_Material for the task_.

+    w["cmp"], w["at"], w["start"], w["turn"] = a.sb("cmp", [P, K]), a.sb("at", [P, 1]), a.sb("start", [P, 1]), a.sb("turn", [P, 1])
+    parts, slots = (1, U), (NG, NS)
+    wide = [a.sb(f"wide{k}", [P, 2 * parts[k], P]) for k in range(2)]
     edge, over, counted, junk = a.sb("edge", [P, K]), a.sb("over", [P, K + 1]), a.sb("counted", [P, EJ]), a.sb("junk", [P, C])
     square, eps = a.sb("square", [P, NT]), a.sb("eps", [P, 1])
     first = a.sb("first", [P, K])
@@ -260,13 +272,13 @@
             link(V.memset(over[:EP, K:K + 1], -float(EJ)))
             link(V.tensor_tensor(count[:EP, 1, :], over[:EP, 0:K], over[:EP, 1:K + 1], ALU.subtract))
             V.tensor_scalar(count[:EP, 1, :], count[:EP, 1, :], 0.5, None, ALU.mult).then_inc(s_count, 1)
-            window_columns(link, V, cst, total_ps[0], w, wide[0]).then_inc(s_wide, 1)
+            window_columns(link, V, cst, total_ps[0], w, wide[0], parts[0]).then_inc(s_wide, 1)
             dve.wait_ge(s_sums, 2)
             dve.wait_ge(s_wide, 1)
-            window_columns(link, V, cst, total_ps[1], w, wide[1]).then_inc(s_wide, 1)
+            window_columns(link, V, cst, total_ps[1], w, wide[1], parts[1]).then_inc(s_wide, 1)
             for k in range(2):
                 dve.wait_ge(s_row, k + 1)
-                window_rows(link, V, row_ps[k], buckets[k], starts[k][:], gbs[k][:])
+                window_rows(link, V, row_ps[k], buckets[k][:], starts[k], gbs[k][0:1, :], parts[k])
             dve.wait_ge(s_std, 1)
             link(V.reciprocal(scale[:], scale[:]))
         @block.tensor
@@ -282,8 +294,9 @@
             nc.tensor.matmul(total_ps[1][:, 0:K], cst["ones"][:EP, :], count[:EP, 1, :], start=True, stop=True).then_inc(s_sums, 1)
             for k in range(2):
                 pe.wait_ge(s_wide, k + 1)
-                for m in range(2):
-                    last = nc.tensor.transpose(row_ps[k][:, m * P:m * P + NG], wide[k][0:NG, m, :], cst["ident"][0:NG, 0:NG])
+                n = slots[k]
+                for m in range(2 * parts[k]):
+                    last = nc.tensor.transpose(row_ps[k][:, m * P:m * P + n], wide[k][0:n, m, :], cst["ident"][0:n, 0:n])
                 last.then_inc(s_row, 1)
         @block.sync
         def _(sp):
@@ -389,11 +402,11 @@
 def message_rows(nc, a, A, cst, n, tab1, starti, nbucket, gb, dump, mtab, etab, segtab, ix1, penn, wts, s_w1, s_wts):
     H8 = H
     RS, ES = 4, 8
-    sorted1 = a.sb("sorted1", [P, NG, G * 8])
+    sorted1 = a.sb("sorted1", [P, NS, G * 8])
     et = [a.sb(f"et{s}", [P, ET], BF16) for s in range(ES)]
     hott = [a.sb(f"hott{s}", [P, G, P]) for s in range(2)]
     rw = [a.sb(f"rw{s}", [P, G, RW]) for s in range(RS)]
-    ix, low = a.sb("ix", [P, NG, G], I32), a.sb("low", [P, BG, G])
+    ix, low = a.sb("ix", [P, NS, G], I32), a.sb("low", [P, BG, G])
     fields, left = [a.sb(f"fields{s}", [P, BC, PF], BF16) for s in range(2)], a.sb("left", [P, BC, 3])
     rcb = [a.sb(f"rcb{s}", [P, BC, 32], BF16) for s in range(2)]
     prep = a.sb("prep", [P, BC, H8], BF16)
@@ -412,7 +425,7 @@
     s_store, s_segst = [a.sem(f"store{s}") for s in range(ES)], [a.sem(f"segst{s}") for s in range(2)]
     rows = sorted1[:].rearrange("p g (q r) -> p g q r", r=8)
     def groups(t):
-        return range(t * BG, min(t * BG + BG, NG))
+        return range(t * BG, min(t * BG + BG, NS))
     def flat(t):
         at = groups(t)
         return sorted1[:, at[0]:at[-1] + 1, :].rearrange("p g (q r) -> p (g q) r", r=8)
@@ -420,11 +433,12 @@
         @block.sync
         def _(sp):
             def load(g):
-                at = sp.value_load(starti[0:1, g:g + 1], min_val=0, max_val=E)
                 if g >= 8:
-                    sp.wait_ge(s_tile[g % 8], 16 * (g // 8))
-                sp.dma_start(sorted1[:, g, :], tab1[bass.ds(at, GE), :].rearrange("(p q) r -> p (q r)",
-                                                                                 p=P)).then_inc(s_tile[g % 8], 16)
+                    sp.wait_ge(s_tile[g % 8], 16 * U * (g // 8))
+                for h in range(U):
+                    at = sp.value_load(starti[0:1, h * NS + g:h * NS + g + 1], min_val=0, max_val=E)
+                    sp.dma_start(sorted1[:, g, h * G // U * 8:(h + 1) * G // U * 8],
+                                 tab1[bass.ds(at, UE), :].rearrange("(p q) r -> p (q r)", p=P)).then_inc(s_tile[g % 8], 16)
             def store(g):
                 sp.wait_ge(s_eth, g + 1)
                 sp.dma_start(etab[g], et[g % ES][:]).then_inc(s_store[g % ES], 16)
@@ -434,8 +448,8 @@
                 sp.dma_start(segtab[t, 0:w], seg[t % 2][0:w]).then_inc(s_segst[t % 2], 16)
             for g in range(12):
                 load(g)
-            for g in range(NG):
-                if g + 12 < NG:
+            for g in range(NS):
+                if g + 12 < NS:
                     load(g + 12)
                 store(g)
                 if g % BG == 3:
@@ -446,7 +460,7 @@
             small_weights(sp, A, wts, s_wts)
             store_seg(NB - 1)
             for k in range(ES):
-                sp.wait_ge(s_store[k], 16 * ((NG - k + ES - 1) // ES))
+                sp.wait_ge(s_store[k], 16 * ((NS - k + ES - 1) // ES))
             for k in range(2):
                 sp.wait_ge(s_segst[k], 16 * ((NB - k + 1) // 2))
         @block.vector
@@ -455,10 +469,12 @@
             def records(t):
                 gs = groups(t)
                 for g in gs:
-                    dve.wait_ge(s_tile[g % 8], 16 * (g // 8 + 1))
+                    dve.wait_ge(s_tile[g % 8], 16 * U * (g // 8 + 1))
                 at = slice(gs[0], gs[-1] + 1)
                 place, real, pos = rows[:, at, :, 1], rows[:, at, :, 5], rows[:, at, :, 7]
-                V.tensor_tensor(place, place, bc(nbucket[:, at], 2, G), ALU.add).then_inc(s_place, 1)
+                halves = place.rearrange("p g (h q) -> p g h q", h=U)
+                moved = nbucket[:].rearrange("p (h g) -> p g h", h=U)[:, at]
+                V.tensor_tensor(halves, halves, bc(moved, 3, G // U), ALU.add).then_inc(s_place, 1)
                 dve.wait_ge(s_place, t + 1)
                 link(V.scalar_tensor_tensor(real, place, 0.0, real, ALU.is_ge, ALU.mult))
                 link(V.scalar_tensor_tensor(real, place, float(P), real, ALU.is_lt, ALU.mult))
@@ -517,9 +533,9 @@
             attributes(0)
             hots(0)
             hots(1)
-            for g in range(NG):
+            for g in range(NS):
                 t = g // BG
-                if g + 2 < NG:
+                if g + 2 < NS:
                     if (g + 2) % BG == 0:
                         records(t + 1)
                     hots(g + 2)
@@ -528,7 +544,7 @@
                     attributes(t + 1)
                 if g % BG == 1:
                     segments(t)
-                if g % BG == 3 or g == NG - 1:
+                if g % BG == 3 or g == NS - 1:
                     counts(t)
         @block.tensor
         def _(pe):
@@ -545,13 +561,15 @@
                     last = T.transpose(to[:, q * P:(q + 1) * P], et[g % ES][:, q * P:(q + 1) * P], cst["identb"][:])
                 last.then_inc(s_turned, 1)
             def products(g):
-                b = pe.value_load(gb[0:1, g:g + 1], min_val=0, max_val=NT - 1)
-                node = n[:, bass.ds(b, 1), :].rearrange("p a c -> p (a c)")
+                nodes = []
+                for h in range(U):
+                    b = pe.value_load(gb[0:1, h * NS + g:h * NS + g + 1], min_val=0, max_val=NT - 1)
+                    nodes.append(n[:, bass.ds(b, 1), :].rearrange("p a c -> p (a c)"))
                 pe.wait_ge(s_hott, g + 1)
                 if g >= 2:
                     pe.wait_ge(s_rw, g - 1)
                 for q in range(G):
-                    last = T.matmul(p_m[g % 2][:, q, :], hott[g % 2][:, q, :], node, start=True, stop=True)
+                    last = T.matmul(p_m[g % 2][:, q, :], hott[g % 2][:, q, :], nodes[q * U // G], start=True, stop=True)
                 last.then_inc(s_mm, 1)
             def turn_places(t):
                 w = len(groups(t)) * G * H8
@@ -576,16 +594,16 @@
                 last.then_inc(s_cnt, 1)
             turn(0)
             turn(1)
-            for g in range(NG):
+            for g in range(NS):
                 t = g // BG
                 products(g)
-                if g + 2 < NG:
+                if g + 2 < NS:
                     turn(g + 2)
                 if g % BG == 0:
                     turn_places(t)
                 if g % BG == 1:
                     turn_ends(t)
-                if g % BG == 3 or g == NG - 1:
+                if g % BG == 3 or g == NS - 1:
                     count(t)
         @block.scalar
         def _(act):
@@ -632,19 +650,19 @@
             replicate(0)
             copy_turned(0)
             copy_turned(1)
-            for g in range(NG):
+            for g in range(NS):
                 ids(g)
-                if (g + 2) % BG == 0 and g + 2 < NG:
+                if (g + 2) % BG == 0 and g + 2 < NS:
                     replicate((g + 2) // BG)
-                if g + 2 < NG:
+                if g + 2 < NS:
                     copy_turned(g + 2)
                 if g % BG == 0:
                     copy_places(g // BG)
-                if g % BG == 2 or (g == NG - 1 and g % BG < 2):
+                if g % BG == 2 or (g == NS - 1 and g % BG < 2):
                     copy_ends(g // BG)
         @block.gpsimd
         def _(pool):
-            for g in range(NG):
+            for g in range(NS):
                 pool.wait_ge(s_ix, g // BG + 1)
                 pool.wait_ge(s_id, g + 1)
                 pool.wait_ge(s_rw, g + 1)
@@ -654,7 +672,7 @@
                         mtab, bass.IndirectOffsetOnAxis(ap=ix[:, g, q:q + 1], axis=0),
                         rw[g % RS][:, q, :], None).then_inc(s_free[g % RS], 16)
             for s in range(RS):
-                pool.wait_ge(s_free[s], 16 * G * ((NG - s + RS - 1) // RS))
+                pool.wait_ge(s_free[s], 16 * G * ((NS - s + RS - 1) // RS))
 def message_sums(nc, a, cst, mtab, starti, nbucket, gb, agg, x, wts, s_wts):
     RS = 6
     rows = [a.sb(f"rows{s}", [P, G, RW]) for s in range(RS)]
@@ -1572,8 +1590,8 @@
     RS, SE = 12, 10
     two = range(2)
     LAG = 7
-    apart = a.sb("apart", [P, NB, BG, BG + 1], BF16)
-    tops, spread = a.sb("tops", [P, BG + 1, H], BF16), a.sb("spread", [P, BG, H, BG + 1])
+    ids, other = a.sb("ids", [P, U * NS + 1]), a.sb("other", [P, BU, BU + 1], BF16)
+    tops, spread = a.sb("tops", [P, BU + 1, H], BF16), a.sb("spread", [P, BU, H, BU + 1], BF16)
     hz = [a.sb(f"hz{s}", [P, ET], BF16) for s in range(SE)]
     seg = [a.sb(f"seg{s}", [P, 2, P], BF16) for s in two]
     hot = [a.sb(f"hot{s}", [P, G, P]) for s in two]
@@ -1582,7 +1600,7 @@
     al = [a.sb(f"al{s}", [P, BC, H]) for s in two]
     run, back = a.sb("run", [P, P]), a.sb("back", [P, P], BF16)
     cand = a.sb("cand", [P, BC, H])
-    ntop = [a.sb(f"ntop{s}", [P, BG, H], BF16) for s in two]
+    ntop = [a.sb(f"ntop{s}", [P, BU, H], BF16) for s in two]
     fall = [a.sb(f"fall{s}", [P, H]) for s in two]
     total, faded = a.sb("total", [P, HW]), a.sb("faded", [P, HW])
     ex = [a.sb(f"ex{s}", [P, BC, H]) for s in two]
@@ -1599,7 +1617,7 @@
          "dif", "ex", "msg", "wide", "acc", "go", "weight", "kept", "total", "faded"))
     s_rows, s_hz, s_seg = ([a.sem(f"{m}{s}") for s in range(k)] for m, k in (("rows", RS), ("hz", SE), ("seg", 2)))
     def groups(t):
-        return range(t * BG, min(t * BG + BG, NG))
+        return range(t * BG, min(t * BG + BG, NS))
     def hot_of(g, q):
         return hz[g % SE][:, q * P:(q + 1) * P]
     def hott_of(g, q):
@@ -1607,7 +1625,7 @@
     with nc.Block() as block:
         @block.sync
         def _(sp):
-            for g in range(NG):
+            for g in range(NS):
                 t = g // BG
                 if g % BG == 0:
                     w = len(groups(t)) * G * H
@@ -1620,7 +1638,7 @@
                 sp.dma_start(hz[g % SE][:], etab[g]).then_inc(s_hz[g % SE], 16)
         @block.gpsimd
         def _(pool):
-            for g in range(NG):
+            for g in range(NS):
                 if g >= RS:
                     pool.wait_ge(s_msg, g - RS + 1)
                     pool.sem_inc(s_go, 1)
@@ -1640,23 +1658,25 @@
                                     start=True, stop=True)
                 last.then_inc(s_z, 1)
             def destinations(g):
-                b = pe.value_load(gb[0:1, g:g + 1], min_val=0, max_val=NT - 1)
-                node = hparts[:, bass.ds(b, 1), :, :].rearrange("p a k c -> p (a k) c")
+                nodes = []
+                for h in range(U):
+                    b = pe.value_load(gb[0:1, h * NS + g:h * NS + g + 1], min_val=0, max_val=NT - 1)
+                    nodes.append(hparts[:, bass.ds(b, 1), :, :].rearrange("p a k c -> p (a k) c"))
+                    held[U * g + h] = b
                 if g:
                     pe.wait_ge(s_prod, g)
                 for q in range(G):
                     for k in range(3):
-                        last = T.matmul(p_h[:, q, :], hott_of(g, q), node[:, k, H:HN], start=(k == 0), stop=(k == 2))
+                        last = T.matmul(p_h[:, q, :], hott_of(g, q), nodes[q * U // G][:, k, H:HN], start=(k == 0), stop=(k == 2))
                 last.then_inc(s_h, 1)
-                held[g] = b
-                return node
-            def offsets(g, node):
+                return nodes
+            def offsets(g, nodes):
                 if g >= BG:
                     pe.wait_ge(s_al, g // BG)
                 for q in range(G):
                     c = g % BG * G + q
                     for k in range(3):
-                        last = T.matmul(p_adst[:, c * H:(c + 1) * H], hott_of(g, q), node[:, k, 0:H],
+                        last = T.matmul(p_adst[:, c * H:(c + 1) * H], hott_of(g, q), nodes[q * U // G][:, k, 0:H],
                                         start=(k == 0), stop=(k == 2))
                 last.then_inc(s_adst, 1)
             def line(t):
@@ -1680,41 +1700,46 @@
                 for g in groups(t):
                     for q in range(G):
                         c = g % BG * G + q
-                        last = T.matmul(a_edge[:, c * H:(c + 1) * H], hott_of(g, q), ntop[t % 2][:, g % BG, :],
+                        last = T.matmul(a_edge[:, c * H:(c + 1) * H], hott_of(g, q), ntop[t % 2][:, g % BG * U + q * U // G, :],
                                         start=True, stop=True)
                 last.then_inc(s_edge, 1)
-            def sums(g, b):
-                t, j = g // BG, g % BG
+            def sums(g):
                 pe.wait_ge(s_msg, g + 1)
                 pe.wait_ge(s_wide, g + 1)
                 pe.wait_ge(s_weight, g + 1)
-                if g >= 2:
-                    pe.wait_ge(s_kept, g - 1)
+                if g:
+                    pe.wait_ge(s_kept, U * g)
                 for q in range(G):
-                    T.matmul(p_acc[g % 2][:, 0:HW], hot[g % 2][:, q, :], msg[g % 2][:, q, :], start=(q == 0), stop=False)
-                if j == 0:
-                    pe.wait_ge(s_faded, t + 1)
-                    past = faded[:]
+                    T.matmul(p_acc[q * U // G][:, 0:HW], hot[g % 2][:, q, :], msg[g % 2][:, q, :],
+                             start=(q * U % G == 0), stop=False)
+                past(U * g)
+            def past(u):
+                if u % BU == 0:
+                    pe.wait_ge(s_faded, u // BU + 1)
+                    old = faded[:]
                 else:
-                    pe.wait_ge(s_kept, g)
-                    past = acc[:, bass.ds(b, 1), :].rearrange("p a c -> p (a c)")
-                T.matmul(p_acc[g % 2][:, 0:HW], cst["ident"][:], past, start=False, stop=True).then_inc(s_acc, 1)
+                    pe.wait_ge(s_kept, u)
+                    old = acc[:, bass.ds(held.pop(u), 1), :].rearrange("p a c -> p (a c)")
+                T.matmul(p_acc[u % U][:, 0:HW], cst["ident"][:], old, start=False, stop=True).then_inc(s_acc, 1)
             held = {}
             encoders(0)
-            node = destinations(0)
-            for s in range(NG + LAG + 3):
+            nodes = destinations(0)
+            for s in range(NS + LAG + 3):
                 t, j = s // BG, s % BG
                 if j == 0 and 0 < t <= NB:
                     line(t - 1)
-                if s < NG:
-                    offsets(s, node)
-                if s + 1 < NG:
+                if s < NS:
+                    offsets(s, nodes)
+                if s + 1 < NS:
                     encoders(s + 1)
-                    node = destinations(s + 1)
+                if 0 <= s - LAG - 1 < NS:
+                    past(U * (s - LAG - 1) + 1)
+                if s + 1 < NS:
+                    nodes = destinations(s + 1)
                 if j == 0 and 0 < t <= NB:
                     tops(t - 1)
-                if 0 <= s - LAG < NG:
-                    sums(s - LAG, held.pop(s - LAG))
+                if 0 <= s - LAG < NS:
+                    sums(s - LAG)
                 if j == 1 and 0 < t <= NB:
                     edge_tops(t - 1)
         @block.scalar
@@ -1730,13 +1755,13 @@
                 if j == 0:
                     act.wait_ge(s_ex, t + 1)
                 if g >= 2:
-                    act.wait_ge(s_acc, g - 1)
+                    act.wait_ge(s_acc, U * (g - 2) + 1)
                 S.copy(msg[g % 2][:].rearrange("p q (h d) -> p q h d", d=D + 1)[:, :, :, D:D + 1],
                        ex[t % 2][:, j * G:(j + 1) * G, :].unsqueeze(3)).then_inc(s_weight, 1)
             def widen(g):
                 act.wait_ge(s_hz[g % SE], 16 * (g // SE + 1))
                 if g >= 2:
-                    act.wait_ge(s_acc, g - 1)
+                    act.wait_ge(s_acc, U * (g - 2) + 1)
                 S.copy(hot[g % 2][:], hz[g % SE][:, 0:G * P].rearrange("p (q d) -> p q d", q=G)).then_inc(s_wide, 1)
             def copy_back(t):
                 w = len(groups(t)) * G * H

_Assigned task_.
When a line contains the string "True", count that line; once every line of the records has been checked, state the count alone.

_Solution to the exercise_.
7